In a block 508, the computer 24 determines whether a key-off event has occurred. The computer 24 receives data from, for example, a first vehicle 12 ignition, indicating that the vehicle has been turned off. Upon determining that the vehicle is been turned off the process 500 continues in a block 510. In the case that key-off event has not yet been detected, the process 500 continues in the block 508.


In the block 510, the computer 24, based on the information that this is a refueling mission, and that the vehicle 12 has arrived at the refueling location 14, provides power to one or more sensors 26 for detecting the fuel level in the first vehicle 12. For example, the sensor 22 for detecting the fuel level in the first vehicle 12 may be a component in a power control module (PCM) such as is known, and the computer 24 may provide power to the power control module. Upon providing power to the sensor 22 for detecting the fuel level in the first vehicle 12, the process 500 continues in a block 512.


In the block 512, the first vehicle 12 receives fuel from a fuel pump 30 at the refueling location 14. During the refueling operation, the first vehicle 12 computer 24 receives data indicating a fuel level of the first vehicle 12 fuel tank 20 from the sensor 22. The first vehicle 12 computer 24 records the data until the refueling operation is completed. Upon the completion of the refueling operation and the recording of the fuel level data related to the refueling operation, the process 500 continues in a block 514.


In the block 514, the first vehicle 12 computer 24 determines whether a premature shutoff event has occurred during the refueling operation. For purposes of this disclosure, a premature shutoff event is defined as a refueling operation during which, in a selected period of the refueling operation during which a continuous fuel flow is expected, at least one overpressure shutoff event occurs.

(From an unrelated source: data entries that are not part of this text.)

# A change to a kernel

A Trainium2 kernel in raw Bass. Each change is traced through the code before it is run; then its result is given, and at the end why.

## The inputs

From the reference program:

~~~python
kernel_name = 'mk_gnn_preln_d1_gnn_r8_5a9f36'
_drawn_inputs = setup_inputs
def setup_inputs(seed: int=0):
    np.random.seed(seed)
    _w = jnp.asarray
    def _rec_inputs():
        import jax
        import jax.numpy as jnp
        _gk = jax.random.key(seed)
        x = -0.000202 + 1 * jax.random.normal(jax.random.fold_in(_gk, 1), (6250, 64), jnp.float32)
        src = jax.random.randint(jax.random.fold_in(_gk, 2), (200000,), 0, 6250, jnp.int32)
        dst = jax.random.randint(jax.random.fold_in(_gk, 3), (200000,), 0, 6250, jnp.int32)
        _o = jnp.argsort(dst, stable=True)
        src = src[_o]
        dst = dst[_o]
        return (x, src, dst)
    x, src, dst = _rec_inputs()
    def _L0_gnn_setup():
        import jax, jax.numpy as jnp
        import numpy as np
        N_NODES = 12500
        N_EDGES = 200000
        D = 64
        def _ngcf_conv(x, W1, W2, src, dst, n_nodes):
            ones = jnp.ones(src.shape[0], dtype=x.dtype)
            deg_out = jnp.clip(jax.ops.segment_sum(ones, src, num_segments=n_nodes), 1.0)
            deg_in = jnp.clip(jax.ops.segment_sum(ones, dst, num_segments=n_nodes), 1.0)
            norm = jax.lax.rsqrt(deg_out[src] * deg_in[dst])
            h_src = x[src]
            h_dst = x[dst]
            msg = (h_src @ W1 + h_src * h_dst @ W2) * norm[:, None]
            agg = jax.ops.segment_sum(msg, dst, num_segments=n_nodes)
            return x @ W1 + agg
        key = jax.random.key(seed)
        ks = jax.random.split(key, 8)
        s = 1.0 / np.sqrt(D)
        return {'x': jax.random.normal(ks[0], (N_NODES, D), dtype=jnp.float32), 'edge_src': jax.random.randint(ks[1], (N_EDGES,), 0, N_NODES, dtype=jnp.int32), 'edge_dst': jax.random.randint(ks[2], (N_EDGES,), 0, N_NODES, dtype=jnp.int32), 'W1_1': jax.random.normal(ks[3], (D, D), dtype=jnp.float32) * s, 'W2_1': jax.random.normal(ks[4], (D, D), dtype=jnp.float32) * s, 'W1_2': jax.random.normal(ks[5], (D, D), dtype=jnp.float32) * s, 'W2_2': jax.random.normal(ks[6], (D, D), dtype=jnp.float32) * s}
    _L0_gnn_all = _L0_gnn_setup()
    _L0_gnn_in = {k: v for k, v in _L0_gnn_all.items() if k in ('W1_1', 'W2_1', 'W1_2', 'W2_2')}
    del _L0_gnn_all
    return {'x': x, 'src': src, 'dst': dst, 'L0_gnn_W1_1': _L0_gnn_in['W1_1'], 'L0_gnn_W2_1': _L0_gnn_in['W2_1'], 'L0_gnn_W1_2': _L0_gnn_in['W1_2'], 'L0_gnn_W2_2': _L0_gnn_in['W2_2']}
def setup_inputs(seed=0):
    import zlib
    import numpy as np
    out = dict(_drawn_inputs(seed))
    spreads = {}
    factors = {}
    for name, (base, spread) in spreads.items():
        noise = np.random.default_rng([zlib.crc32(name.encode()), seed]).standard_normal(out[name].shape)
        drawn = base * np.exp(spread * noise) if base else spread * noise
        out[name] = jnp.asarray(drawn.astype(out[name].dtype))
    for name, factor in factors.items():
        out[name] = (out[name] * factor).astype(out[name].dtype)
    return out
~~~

As shown in FIG. 6, a first period 74 of a refueling operation starts at first time 60 and ends at second time 68. A second period 80 starts at the second time 68 and ends at third time 70. A third period 76 starts at third time 70 and ends at fourth time 62.


During a refueling operation, it may be expected that one or more overpressure shutoff events occur during the first period 74 of the refueling operation and/or during a third period 76 refueling operation. For example, during the first period 74, when the dispensing nozzle has first been inserted and activated, one or more overpressure shutoff events can occur until a stabilized fuel flow is established. Similarly, during the third period 76 of the refueling operation, when the fuel tank 20 is close to full, one or more overpressure shutoff events can occur, for example, as the user or an autonomously operating fuel pump 30 attempts to continue to top off the fuel tank 20 after an initial overpressure shutoff event.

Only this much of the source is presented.